At the line containing "Core 0: SP is", begin retyping, and stop after the last line of the data; add nothing.

++++ Material to process

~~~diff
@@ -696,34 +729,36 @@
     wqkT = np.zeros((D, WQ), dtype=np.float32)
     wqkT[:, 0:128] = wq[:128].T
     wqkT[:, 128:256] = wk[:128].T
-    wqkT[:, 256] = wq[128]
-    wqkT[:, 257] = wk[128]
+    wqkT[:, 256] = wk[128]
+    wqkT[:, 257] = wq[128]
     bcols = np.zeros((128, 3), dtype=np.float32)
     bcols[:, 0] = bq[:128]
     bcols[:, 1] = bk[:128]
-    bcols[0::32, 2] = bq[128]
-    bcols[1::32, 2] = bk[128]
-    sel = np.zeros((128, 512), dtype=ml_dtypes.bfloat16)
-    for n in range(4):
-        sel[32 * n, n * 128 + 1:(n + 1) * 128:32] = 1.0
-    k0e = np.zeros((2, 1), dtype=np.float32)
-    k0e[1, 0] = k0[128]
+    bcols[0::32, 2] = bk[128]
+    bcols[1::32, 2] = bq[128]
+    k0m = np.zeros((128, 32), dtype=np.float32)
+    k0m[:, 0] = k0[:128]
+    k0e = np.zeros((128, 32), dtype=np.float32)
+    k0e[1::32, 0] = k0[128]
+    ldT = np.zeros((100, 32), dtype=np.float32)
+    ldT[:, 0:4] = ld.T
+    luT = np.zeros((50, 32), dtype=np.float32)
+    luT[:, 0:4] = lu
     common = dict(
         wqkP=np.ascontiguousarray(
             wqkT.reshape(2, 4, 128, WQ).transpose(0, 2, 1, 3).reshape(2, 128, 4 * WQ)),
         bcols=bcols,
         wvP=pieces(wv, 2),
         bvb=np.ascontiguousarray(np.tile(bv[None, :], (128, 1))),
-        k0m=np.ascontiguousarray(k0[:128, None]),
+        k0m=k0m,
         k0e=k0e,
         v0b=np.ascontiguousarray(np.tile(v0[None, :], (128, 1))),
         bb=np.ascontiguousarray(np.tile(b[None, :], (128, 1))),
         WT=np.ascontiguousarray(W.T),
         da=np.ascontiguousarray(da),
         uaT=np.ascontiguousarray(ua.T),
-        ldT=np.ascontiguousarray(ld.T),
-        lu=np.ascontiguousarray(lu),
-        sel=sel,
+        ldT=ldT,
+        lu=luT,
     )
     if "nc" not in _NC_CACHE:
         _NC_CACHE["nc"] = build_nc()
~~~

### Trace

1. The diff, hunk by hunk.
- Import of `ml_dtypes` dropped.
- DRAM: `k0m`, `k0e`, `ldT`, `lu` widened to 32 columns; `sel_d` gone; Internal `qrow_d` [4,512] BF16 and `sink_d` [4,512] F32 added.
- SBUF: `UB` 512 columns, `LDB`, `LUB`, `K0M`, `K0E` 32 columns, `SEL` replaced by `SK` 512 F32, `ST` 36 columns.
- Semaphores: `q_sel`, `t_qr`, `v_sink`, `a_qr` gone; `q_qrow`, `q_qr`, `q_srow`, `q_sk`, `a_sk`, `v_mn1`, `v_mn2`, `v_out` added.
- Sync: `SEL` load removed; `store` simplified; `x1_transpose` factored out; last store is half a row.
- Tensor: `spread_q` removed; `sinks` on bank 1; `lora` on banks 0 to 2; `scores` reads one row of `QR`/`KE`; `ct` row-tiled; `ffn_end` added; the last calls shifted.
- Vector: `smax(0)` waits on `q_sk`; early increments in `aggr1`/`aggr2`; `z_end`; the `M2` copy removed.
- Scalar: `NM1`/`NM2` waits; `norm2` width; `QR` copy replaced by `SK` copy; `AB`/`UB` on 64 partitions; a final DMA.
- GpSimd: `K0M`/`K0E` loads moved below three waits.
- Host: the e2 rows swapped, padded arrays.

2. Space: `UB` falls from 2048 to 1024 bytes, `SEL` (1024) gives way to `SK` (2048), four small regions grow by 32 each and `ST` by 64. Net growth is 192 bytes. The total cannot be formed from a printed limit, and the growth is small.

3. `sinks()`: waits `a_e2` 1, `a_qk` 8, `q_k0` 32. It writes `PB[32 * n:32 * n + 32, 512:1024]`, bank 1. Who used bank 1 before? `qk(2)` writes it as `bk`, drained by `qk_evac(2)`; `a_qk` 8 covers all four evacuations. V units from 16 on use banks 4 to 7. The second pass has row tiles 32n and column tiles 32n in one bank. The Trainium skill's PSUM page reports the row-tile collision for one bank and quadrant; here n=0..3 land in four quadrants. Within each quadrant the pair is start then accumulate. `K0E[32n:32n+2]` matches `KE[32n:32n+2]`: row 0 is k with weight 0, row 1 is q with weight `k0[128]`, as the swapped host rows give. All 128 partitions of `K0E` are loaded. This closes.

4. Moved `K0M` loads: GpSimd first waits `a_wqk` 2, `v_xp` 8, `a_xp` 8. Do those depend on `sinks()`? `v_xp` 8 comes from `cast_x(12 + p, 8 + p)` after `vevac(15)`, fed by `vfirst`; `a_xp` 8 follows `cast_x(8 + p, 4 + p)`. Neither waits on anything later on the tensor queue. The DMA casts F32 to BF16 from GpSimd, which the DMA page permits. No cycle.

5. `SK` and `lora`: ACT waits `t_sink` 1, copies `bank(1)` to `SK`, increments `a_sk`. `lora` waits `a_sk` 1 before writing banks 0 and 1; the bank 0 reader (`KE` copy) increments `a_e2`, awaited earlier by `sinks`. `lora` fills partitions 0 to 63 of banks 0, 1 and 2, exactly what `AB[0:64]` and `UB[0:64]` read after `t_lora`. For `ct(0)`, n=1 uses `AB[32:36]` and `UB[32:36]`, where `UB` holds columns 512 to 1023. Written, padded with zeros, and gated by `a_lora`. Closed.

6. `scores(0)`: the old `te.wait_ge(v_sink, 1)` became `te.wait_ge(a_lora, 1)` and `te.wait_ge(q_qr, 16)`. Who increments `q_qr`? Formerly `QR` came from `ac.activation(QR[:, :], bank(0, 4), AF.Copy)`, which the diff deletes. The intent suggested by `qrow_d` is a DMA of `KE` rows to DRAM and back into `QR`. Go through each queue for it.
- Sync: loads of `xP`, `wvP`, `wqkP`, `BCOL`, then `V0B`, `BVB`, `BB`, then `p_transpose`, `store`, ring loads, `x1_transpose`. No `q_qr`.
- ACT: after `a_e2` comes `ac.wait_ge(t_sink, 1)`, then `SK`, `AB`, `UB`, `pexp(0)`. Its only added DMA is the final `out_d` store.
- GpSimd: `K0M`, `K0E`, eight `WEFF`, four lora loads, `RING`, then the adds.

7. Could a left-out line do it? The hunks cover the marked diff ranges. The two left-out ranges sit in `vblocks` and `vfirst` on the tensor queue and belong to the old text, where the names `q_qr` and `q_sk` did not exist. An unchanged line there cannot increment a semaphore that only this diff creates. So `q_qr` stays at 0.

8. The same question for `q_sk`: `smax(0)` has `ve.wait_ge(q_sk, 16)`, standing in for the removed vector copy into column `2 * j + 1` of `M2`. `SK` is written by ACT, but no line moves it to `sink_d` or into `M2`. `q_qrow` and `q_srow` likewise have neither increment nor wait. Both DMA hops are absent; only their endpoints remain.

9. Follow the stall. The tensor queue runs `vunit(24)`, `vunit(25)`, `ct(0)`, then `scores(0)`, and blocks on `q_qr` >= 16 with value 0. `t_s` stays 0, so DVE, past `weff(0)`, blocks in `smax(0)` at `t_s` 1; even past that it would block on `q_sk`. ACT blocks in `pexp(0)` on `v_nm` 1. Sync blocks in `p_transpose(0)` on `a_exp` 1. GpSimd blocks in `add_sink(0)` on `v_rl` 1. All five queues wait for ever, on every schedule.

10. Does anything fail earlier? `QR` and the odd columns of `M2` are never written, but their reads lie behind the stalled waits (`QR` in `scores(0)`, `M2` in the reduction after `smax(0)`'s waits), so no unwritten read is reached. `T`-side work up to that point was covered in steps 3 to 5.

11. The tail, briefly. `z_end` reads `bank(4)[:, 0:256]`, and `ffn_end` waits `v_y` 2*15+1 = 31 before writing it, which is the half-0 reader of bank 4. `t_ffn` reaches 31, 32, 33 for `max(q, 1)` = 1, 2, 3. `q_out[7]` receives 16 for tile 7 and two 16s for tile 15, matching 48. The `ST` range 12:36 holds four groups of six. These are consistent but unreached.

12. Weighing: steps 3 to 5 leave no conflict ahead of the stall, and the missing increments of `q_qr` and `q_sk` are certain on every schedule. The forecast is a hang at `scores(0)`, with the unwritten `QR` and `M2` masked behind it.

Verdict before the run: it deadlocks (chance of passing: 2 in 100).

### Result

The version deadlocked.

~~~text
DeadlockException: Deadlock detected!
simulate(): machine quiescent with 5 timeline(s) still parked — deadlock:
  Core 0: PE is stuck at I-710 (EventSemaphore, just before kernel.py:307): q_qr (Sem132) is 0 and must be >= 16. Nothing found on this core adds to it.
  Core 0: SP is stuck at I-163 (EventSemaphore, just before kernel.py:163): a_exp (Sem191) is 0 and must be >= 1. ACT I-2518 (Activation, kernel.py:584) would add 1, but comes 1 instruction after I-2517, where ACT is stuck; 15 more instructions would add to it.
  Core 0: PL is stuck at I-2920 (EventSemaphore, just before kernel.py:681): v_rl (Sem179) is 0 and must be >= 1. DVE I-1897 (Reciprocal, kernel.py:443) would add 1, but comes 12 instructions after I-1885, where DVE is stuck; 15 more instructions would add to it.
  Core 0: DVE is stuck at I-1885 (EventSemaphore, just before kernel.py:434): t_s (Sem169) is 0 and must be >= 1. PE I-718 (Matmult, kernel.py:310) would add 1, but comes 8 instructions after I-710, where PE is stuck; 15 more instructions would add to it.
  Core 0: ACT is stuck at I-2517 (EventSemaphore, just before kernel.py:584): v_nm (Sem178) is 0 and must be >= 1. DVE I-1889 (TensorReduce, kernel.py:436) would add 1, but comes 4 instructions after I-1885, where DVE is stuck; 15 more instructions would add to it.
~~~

++++++++

■ Result:
  Core 0: SP is stuck at I-163 (EventSemaphore, just before kernel.py:163): a_exp (Sem191) is 0 and must be >= 1. ACT I-2518 (Activation, kernel.py:584) would add 1, but comes 1 instruction after I-2517, where ACT is stuck; 15 more instructions would add to it.
  Core 0: PL is stuck at I-2920 (EventSemaphore, just before kernel.py:681): v_rl (Sem179) is 0 and must be >= 1. DVE I-1897 (Reciprocal, kernel.py:443) would add 1, but comes 12 instructions after I-1885, where DVE is stuck; 15 more instructions would add to it.
  Core 0: DVE is stuck at I-1885 (EventSemaphore, just before kernel.py:434): t_s (Sem169) is 0 and must be >= 1. PE I-718 (Matmult, kernel.py:310) would add 1, but comes 8 instructions after I-710, where PE is stuck; 15 more instructions would add to it.
  Core 0: ACT is stuck at I-2517 (EventSemaphore, just before kernel.py:584): v_nm (Sem178) is 0 and must be >= 1. DVE I-1889 (TensorReduce, kernel.py:436) would add 1, but comes 4 instructions after I-1885, where DVE is stuck; 15 more instructions would add to it.
~~~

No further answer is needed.